▼

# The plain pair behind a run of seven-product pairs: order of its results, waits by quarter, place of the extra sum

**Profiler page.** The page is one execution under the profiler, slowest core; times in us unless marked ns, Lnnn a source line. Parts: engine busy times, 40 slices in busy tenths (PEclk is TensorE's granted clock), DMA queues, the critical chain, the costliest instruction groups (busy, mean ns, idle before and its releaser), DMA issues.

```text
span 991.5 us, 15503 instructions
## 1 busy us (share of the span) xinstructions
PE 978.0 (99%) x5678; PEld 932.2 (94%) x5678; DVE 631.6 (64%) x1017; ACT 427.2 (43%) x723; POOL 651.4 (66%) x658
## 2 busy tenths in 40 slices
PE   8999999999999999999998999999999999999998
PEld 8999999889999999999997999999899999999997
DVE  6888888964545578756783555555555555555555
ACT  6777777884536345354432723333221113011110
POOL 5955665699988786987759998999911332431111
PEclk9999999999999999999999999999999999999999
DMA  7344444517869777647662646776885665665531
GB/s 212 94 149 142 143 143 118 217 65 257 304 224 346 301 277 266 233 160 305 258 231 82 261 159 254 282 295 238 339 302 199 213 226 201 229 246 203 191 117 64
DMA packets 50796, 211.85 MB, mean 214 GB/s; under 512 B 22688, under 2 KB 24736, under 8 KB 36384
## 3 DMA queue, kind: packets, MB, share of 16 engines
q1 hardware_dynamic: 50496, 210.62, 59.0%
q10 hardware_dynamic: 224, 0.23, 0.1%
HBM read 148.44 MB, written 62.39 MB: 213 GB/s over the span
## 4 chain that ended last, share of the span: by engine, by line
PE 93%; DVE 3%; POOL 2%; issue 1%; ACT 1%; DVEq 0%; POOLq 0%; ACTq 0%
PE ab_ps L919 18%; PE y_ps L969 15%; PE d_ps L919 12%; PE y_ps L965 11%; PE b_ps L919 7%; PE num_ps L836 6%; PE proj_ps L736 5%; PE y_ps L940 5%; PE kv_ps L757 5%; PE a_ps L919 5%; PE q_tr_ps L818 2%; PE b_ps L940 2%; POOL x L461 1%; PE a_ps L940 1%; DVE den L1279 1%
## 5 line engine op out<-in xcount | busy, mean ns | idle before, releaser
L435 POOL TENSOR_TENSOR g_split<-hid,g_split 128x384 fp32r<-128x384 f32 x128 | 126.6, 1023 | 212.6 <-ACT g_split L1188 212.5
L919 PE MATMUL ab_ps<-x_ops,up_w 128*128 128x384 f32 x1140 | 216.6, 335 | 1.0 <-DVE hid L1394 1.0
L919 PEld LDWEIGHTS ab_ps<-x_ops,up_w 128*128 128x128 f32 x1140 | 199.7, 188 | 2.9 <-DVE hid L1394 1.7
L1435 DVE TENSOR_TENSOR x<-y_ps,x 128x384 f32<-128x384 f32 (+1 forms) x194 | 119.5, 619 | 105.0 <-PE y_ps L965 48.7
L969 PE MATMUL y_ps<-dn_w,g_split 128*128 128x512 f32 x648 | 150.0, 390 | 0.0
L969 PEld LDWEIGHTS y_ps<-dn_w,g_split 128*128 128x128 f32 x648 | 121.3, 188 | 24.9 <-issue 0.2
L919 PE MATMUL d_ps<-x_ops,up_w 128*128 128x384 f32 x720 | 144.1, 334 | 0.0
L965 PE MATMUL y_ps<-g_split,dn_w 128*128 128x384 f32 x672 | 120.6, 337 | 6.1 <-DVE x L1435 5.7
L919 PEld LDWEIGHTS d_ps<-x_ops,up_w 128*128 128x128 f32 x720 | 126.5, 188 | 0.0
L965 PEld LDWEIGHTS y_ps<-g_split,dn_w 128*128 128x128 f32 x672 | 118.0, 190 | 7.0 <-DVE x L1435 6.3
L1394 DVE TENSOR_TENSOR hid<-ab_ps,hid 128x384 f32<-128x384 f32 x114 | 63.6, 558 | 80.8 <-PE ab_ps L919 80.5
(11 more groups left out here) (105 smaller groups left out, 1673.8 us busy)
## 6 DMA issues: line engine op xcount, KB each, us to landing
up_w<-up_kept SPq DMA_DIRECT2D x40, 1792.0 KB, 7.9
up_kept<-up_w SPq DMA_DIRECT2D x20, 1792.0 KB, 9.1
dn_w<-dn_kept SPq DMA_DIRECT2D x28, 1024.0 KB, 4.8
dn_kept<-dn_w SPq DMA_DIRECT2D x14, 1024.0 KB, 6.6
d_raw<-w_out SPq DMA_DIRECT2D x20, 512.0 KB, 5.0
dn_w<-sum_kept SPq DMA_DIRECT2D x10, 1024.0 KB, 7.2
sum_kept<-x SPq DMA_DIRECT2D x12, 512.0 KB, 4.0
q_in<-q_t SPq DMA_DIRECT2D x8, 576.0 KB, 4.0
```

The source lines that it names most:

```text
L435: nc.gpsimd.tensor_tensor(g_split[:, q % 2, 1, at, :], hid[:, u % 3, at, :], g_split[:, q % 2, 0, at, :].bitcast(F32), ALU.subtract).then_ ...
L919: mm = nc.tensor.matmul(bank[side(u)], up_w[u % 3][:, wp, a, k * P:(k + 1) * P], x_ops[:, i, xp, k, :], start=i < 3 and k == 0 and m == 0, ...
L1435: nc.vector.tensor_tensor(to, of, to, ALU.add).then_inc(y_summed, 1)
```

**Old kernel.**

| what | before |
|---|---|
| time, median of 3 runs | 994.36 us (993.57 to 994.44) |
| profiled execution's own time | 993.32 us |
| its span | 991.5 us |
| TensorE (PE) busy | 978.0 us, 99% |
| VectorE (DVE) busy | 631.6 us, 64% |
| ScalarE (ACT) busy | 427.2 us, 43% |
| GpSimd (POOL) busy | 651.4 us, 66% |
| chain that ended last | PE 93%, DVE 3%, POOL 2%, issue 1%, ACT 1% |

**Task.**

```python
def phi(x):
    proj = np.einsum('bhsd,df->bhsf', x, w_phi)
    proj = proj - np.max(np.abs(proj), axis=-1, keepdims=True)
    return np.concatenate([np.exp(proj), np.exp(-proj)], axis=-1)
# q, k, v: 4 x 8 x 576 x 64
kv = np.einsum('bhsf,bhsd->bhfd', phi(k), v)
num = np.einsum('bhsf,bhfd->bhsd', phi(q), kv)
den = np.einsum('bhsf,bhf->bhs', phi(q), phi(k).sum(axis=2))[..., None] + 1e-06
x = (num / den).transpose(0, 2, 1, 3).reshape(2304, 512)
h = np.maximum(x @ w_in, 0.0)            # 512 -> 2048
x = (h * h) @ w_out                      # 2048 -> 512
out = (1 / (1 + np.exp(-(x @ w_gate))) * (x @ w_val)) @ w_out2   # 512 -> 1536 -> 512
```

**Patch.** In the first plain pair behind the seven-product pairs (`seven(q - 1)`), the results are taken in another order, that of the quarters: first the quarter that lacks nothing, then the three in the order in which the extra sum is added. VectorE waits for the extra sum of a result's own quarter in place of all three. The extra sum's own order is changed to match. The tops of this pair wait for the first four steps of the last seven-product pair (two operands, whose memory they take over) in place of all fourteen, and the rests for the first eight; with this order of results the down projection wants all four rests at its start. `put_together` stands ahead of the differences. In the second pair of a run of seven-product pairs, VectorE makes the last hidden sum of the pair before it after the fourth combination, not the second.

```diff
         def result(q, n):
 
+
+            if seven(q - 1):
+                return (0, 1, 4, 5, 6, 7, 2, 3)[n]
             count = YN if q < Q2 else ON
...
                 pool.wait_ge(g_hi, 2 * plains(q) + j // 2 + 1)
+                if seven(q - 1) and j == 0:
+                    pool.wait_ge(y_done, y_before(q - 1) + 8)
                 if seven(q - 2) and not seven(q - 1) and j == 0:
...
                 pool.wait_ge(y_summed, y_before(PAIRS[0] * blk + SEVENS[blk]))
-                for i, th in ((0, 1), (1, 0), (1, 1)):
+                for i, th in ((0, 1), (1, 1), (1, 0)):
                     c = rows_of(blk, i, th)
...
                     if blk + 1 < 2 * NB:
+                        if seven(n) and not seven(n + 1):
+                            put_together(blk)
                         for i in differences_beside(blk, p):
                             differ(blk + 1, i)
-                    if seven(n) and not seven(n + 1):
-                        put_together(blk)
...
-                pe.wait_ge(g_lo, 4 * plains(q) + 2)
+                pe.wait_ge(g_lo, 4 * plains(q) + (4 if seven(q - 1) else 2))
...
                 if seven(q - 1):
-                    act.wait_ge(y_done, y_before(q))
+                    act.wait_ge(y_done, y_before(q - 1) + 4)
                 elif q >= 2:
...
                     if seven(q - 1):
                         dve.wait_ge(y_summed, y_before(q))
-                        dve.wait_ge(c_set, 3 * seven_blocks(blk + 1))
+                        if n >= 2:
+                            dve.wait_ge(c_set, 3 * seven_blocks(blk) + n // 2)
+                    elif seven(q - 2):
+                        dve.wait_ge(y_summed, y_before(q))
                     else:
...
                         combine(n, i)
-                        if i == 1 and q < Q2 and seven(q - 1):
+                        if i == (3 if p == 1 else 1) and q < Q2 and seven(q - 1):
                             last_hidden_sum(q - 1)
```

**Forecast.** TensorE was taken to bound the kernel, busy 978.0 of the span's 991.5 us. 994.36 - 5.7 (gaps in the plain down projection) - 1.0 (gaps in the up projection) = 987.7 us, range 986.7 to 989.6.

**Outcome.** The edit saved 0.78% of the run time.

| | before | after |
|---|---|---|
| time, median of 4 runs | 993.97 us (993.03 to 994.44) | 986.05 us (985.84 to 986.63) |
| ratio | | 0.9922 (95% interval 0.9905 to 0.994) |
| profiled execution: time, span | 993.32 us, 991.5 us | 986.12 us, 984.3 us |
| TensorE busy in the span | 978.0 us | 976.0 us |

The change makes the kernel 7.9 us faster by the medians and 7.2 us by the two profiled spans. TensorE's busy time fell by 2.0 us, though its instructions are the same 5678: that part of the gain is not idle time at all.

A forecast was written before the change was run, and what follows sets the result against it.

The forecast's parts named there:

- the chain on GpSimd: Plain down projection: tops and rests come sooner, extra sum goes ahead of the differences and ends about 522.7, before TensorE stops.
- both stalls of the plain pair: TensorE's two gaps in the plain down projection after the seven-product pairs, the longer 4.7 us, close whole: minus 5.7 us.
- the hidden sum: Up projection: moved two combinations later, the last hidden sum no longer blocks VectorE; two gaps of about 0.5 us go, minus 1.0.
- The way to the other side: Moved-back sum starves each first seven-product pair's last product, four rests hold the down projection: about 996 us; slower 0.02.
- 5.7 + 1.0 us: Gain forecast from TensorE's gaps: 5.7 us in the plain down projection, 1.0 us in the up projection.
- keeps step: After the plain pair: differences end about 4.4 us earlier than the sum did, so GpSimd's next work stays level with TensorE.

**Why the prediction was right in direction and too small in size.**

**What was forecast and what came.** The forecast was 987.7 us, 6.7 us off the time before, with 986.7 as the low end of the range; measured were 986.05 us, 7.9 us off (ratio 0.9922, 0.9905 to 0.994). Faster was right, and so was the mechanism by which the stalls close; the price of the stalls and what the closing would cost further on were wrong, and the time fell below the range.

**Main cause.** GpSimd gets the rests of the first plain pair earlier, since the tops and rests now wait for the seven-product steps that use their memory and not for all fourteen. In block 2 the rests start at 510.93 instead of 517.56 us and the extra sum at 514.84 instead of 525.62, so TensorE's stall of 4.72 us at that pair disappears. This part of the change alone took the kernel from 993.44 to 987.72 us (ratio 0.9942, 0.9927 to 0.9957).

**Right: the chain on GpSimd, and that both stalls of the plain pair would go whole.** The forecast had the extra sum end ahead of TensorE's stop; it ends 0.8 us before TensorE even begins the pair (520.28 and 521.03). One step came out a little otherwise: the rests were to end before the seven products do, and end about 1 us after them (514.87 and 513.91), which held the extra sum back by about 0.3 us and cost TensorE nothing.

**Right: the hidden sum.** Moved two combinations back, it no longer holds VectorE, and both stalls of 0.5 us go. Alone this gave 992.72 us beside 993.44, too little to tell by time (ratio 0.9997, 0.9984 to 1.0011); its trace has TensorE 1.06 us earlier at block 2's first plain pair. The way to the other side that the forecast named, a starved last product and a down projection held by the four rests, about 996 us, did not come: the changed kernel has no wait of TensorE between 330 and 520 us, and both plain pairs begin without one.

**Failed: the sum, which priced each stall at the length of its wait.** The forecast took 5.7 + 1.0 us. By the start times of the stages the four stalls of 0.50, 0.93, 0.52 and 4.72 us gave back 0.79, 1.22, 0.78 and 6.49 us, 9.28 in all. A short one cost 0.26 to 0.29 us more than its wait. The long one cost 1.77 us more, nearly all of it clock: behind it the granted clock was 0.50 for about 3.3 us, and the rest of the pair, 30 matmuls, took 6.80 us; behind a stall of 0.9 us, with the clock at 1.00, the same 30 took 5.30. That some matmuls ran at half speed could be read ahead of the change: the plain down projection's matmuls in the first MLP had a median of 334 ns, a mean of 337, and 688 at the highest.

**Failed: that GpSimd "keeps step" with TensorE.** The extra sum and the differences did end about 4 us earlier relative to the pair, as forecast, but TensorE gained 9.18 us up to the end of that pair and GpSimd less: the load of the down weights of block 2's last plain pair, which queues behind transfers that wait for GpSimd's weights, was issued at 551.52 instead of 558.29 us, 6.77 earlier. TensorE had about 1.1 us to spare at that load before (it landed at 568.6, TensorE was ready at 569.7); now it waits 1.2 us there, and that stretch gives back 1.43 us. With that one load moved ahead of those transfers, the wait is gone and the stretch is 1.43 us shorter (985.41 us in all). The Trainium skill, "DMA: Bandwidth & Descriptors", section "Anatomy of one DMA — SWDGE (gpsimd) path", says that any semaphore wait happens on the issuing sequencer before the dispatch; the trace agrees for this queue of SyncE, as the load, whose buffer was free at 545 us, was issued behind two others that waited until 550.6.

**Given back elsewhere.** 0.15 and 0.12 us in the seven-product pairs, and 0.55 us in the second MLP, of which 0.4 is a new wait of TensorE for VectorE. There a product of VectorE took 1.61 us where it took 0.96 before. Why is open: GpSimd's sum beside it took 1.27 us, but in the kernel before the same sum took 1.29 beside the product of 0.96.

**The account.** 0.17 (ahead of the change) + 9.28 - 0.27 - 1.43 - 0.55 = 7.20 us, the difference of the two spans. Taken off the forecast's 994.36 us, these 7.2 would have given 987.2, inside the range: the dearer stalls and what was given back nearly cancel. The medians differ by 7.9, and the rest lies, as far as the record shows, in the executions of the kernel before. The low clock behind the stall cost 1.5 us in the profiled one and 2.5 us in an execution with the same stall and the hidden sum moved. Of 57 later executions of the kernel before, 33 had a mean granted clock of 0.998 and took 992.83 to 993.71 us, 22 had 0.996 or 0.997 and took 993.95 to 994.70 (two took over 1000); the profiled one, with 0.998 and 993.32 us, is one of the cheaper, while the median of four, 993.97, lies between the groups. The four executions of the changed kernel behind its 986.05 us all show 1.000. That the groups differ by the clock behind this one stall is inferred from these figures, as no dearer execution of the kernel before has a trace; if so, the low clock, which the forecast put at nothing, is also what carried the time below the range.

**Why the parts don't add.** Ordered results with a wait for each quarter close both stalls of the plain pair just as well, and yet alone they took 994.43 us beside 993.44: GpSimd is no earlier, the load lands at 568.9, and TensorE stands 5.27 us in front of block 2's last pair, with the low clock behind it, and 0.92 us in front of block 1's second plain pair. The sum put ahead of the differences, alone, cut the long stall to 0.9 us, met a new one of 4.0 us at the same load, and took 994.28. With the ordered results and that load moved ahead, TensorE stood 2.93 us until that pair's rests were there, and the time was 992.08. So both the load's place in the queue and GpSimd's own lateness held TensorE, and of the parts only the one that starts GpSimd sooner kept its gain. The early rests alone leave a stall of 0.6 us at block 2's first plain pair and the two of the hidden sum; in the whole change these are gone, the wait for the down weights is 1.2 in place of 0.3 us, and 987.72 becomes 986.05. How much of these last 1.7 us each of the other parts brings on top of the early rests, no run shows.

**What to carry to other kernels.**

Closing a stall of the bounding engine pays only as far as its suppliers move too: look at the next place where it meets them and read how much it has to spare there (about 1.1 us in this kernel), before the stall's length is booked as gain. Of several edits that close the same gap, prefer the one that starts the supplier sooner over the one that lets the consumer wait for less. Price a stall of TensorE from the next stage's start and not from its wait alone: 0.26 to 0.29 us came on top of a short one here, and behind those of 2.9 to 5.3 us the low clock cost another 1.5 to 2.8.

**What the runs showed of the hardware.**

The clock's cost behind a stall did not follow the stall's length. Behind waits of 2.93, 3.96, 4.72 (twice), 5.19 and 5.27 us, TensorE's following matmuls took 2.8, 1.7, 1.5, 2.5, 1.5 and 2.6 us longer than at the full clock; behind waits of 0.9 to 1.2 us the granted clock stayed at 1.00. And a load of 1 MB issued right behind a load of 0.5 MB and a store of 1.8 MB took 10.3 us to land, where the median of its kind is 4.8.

▲

WORK REQUEST -
In the entries above, count each line holding the word "return" and give that count alone.

EXERCISE RESPONSE -
2